Despite this, a host of big media outlets (e.g., Slate, 12/5/20; Mother Jones, 12/5/20; Reuters, 12/6/20; Vox, 12/6/20) immediately took the idea of a Russian attack on the embassy in Cuba as highly likely. There is "strong evidence that the incidents were the result of a malicious attack," the New York Times (12/5/20) informed its readers. Other explanations, it said, were "unlikely." "CIA analysts who are Russia experts, diplomats and scientists contend that evidence points to Moscow," it added. NBC News (12/7/20), meanwhile, festooned its broadcast with pictures of the Kremlin (despite the event happening in Cuba), telling viewers that "Russia has a long history of working on these weapons."

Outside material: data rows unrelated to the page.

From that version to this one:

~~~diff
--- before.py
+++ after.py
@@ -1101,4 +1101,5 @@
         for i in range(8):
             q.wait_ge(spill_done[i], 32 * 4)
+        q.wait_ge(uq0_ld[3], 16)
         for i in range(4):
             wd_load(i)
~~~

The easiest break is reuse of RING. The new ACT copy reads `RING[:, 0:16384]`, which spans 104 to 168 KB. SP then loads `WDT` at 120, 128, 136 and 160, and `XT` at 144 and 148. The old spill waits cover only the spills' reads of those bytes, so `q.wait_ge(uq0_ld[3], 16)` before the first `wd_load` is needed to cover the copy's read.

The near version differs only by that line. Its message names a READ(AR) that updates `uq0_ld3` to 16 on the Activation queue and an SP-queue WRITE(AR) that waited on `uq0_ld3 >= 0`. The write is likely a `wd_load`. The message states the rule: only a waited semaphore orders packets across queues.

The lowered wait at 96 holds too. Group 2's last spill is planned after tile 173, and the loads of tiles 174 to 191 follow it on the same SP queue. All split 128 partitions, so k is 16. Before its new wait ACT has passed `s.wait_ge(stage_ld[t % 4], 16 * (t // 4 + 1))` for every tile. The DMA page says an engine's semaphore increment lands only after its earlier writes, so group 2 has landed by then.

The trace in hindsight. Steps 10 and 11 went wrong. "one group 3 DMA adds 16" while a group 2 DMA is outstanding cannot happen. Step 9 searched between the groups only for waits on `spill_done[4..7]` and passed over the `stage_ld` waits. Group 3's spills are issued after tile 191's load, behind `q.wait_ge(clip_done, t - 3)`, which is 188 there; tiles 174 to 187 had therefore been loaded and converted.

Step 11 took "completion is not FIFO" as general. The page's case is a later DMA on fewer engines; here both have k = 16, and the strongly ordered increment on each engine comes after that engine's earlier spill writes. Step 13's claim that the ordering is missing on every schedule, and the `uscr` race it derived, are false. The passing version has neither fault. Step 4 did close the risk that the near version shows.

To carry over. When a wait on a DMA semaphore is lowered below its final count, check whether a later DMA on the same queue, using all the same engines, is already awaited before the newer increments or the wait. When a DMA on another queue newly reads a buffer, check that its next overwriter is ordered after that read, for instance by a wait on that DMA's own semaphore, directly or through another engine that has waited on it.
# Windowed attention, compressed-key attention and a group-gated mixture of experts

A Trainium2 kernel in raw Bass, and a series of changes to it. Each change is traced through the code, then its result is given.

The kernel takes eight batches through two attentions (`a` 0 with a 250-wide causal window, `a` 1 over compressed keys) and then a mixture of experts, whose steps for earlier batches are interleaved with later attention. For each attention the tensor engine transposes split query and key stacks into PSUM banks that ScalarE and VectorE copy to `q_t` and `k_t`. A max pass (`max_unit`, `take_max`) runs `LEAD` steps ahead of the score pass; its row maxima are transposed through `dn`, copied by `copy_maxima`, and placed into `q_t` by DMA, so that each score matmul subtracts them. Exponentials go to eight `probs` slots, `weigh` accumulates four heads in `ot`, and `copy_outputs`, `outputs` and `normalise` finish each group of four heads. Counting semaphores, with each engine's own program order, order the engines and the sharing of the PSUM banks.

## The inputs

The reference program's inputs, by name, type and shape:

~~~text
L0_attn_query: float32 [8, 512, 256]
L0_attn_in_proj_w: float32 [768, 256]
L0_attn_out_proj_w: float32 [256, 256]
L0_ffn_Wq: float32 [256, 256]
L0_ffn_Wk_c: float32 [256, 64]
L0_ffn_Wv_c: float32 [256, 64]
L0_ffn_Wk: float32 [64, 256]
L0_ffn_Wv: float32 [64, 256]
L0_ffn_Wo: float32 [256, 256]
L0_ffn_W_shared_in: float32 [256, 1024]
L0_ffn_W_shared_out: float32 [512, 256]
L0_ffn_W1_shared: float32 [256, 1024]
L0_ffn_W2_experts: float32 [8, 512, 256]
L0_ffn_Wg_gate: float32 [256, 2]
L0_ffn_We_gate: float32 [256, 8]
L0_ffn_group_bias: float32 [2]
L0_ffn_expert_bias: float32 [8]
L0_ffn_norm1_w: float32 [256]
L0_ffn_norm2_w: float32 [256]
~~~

"Is Russia Microwaving American Spies?" read the headline of Ben MacIntyre's London Times column (10/30/20). "Dozens of US officials have been hit by ‘Havana Syndrome' but no one seems to want the truth to come out," he added, also claimng that US officials in Guangzhou had suffered a similar fate to Polymeropoulos in Moscow.

The Washington Post editorial board (12/9/20) took the news to its logical endpoint, combining the Moscow, Havana and Guangzhou cases, together with other discredited Russiagate theories, to demand that President-elect Joe Biden must "call out" Russian President Vladimir Putin. Given that the Bulletin of the Atomic Scientists moved their famous doomsday clock—symbolizing the risk of the destruction of the planet through nuclear weapons—to the closest it has ever been to midnight, upping tensions with Russia would be reckless in the extreme. For the single-minded Post, however, Putin's denials are actually further proof of devious, "asymmetric warfare" being waged against America.

Incidents like these are surprisingly common in Cold War history. Going further back in time, during the 1980s, the US government formally accused the Soviet Union of supplying chemical weapons—so-called "Yellow Rain"—to Communist states in Southeast Asia to use on American troops fighting there. While media took it deadly seriously at the time, it is now commonly accepted that the "chemical weapon" was actually just honeybee feces (Scientific American, 9/85; New York Times, 9/3/87).